To find the square roots of a complex number, such as z = 5 - 12i, we can use the following steps:
Step 1: Write the complex number in the form a + bi, where a is the real part and b is the imaginary part.
For z = 5 - 12i, we already have it in this form.
Step 2: Convert the complex number to polar form by using the magnitude and argument.
The magnitude (r) of a complex number z = a + bi is given by r = sqrt(a^2 + b^2).
For z = 5 - 12i, the magnitude (r) equals sqrt(5^2 + (-12)^2) = sqrt(25 + 144) = sqrt(169) = 13.
The argument (θ) of a complex number z = a + bi is given by arctan(b / a) - in the range of (-π, π].
For z = 5 - 12i, the argument (θ) equals arctan((-12) / 5) = arctan(-2.4) ≈ -1.1903.
So, z in polar form is r(cos(θ) + isin(θ)) = 13(cos(-1.1903) + isin(-1.1903)).
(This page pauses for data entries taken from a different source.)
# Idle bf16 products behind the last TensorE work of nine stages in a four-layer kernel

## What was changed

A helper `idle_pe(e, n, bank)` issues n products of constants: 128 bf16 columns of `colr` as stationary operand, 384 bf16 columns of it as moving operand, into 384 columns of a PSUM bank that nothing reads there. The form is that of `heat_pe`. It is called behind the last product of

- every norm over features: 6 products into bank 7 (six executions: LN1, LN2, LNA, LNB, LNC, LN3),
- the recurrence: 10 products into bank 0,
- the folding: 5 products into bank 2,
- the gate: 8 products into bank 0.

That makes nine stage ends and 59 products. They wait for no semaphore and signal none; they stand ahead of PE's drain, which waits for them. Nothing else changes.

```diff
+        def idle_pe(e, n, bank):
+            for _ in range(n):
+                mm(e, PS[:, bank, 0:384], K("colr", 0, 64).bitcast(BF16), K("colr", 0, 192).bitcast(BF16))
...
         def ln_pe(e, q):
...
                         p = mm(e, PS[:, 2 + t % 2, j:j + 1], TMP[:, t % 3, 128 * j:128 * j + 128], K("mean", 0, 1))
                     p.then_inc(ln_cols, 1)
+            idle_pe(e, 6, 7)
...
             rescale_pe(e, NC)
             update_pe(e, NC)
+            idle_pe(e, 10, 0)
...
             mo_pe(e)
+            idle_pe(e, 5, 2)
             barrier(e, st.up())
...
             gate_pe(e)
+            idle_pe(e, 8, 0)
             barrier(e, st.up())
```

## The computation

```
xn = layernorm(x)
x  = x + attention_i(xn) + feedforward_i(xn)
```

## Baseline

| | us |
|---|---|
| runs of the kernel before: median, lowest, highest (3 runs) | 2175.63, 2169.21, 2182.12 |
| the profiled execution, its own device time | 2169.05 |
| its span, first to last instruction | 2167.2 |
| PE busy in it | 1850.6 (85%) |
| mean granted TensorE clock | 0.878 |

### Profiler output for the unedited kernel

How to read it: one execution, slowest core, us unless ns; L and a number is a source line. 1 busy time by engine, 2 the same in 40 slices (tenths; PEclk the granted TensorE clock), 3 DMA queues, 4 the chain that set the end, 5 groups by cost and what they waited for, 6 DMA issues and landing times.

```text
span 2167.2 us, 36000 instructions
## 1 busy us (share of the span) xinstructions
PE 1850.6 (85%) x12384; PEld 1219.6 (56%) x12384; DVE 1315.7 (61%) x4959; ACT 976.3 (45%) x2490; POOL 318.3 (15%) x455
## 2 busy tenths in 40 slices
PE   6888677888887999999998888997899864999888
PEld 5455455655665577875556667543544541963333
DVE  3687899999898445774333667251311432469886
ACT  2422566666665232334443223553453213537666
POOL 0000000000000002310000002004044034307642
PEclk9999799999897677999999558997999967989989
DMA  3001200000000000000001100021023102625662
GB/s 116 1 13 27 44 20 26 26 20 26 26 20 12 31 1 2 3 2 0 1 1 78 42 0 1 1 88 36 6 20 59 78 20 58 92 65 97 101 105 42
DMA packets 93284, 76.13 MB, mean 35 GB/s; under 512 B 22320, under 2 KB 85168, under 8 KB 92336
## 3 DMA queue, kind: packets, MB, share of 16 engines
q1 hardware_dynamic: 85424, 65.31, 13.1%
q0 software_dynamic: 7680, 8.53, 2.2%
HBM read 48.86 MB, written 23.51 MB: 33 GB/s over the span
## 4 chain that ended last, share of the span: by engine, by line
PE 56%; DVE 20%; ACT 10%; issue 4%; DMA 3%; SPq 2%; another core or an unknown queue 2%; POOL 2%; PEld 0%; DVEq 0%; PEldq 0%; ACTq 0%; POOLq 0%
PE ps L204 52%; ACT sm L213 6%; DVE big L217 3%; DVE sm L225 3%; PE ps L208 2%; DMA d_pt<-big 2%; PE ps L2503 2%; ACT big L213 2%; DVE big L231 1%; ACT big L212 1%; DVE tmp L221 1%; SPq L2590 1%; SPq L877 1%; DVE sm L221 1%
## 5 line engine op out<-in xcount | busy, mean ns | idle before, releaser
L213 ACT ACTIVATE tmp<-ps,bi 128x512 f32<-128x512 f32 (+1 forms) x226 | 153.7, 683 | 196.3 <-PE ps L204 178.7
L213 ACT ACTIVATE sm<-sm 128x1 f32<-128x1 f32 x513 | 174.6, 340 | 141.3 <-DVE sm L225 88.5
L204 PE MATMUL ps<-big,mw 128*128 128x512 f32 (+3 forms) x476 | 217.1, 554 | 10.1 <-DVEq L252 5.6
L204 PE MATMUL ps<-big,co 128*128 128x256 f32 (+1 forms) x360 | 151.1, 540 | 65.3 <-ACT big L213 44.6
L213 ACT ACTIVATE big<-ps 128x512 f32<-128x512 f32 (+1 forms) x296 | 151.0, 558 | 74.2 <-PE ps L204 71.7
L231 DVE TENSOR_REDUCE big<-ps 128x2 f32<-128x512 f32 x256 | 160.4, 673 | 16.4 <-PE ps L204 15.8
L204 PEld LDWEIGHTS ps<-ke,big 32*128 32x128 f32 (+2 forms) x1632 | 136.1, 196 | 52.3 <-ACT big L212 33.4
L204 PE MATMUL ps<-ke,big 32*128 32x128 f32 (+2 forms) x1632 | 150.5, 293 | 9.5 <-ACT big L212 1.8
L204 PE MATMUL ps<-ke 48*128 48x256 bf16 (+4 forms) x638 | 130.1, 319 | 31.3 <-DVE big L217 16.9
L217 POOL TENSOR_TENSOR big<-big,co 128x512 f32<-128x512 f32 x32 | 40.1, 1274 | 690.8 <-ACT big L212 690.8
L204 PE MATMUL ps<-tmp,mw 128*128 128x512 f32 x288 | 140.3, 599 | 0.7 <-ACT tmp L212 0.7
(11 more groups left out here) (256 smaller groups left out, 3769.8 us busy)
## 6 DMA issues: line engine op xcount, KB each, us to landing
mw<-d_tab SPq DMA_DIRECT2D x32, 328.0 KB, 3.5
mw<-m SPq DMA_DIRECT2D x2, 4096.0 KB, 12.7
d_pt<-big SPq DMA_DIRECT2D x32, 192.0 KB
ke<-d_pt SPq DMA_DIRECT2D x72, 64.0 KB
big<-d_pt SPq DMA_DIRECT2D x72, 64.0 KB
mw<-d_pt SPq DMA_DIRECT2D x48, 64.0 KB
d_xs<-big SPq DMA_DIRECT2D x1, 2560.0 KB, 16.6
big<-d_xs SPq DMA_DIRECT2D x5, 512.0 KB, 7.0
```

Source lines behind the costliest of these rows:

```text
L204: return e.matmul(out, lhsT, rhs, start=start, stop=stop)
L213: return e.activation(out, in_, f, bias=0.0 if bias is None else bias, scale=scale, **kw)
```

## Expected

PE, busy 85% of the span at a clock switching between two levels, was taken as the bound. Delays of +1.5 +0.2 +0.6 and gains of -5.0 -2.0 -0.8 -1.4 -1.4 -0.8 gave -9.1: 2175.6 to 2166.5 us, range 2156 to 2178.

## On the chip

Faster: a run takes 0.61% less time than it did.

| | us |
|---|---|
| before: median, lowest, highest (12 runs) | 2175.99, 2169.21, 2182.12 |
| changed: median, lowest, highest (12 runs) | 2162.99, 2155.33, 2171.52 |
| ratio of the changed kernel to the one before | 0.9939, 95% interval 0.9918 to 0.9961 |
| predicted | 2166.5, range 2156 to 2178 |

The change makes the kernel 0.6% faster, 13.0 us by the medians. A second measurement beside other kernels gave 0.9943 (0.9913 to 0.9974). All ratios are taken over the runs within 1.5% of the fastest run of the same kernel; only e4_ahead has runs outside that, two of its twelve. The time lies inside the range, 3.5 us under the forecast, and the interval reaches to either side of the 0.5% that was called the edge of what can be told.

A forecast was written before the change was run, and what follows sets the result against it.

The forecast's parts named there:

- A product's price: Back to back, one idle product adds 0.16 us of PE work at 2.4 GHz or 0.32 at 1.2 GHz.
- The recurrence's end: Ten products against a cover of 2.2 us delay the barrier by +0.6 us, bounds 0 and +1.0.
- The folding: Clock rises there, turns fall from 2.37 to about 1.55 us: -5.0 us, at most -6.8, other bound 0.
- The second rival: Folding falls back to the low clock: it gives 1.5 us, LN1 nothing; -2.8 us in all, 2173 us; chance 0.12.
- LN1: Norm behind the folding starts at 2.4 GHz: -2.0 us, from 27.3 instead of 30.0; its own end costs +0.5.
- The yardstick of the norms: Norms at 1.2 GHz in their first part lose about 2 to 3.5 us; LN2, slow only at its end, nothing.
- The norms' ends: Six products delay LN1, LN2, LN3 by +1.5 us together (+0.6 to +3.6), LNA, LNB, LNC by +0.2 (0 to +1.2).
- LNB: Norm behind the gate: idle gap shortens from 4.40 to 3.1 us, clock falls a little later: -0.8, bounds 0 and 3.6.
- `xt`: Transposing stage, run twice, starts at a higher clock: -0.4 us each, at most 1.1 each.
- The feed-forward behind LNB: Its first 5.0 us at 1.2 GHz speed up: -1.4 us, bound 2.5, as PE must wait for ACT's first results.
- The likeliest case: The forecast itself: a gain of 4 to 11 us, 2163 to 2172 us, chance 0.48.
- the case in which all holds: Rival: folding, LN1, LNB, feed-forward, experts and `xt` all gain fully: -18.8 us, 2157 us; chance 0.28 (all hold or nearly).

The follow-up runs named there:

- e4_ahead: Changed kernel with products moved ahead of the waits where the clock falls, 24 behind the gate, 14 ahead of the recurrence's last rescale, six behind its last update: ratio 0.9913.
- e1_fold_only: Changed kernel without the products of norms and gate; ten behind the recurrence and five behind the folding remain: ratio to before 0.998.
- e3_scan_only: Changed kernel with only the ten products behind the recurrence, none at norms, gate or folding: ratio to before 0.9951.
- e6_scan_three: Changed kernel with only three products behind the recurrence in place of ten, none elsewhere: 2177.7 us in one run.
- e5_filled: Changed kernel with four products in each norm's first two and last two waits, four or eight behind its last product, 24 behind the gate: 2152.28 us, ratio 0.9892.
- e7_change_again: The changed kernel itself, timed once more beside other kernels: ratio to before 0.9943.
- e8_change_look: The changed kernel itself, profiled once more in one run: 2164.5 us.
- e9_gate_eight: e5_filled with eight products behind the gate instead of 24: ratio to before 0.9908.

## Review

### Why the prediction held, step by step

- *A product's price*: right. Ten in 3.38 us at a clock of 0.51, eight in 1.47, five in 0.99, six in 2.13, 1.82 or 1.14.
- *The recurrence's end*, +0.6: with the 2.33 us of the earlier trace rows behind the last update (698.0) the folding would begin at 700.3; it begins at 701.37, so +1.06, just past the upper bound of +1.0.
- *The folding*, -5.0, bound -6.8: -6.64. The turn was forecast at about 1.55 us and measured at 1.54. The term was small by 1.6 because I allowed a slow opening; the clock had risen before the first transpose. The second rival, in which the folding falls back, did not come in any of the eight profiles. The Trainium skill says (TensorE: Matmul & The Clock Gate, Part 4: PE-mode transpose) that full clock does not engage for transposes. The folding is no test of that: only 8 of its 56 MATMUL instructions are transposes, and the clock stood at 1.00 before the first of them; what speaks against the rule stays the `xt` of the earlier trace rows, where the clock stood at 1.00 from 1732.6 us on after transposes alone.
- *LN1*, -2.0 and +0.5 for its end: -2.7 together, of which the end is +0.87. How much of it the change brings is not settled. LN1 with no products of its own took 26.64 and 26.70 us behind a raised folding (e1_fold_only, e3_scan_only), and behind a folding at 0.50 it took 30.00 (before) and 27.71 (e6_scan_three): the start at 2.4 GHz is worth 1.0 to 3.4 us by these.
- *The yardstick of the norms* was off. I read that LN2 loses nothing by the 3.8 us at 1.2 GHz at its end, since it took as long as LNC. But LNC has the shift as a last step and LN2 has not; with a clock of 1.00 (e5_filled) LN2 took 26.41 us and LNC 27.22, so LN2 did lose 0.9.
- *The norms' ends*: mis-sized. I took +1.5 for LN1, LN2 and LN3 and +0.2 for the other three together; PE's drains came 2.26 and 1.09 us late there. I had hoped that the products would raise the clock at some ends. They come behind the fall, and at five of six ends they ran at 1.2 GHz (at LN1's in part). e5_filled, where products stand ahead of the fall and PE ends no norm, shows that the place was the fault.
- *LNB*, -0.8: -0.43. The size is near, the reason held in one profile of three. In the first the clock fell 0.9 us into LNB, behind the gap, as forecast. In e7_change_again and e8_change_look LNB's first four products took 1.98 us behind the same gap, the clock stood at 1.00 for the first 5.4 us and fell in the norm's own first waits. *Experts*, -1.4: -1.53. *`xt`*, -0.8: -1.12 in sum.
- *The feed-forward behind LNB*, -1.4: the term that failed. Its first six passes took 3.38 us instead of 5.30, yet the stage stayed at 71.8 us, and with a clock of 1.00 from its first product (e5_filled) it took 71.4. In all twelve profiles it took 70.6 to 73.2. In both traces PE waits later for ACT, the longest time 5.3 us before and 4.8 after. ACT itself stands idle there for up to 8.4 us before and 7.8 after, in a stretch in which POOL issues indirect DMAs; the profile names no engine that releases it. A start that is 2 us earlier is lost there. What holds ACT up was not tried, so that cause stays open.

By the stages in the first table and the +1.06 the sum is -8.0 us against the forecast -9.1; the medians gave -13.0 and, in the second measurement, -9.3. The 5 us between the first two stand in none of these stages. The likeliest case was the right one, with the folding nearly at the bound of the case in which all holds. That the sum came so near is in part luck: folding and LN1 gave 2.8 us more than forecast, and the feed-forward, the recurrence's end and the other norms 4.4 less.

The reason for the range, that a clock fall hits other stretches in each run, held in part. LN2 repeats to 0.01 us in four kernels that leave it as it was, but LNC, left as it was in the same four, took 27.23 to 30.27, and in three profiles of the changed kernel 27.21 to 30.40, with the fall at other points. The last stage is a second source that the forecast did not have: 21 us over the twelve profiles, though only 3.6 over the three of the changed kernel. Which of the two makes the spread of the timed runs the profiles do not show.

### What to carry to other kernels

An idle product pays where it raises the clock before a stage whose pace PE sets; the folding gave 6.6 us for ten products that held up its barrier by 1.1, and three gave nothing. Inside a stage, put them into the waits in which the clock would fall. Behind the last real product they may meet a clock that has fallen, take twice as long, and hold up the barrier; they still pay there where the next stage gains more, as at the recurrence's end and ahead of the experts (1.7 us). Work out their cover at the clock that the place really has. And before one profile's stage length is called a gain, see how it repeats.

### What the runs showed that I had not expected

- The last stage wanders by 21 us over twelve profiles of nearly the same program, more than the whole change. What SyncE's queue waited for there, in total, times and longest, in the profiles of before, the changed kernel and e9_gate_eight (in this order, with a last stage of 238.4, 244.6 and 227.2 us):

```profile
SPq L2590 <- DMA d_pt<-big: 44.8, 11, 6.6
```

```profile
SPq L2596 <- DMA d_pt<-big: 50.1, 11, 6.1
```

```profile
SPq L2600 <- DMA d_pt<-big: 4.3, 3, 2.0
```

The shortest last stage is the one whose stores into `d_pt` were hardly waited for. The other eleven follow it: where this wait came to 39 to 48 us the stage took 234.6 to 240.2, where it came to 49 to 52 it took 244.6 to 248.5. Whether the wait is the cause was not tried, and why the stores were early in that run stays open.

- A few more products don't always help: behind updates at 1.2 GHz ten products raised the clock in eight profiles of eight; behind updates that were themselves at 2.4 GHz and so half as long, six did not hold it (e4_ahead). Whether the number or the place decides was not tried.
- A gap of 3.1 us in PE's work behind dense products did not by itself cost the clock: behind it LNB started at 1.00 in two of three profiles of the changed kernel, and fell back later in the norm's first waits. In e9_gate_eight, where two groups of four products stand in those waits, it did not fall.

Step 3: Obtain the square roots in polar form.
To find the square roots, we take the square root of the magnitude and halve the argument.
The square roots of z in polar form are sqrt(r)(cos(θ/2) + isin(θ/2)) and sqrt(r)(cos(θ/2 + π) + isin(θ/2 + π)).
For z = 5 - 12i, the square roots in polar form are:
sqrt(13)(cos(-1.1903/2) + isin(-1.1903/2)) ≈ sqrt(13)(0.826 + i(-0.325))
sqrt(13)(cos(-1.1903/2 + π) + isin(-1.1903/2 + π)) ≈ sqrt(13)(-0.826 + i(0.325))
Step 4: Convert the square roots back to rectangular form.
To convert a complex number from polar form to rectangular form, we use the formulas x = r * cos(θ) and y = r * sin(θ).
For the first square root:
x = sqrt(13) * cos(-1.1903/2) ≈ sqrt(13) * 0.826 ≈ 3.538
y = sqrt(13) * sin(-1.1903/2) ≈ sqrt(13) * -0.325 ≈ -1.435
So, the first square root of z = 5 - 12i is approximately 3.538 - 1.435i.
For the second square root:
x = sqrt(13) * cos(-1.1903/2 + π) ≈ sqrt(13) * -0.826 ≈ -3.538
y = sqrt(13) * sin(-1.1903/2 + π) ≈ sqrt(13) * 0.325 ≈ 1.435
So, the second square root of z = 5 - 12i is approximately -3.538 + 1.435i.
Therefore, the square roots of z = 5 - 12i are approximately 3.538 - 1.435i and -3.538 + 1.435i.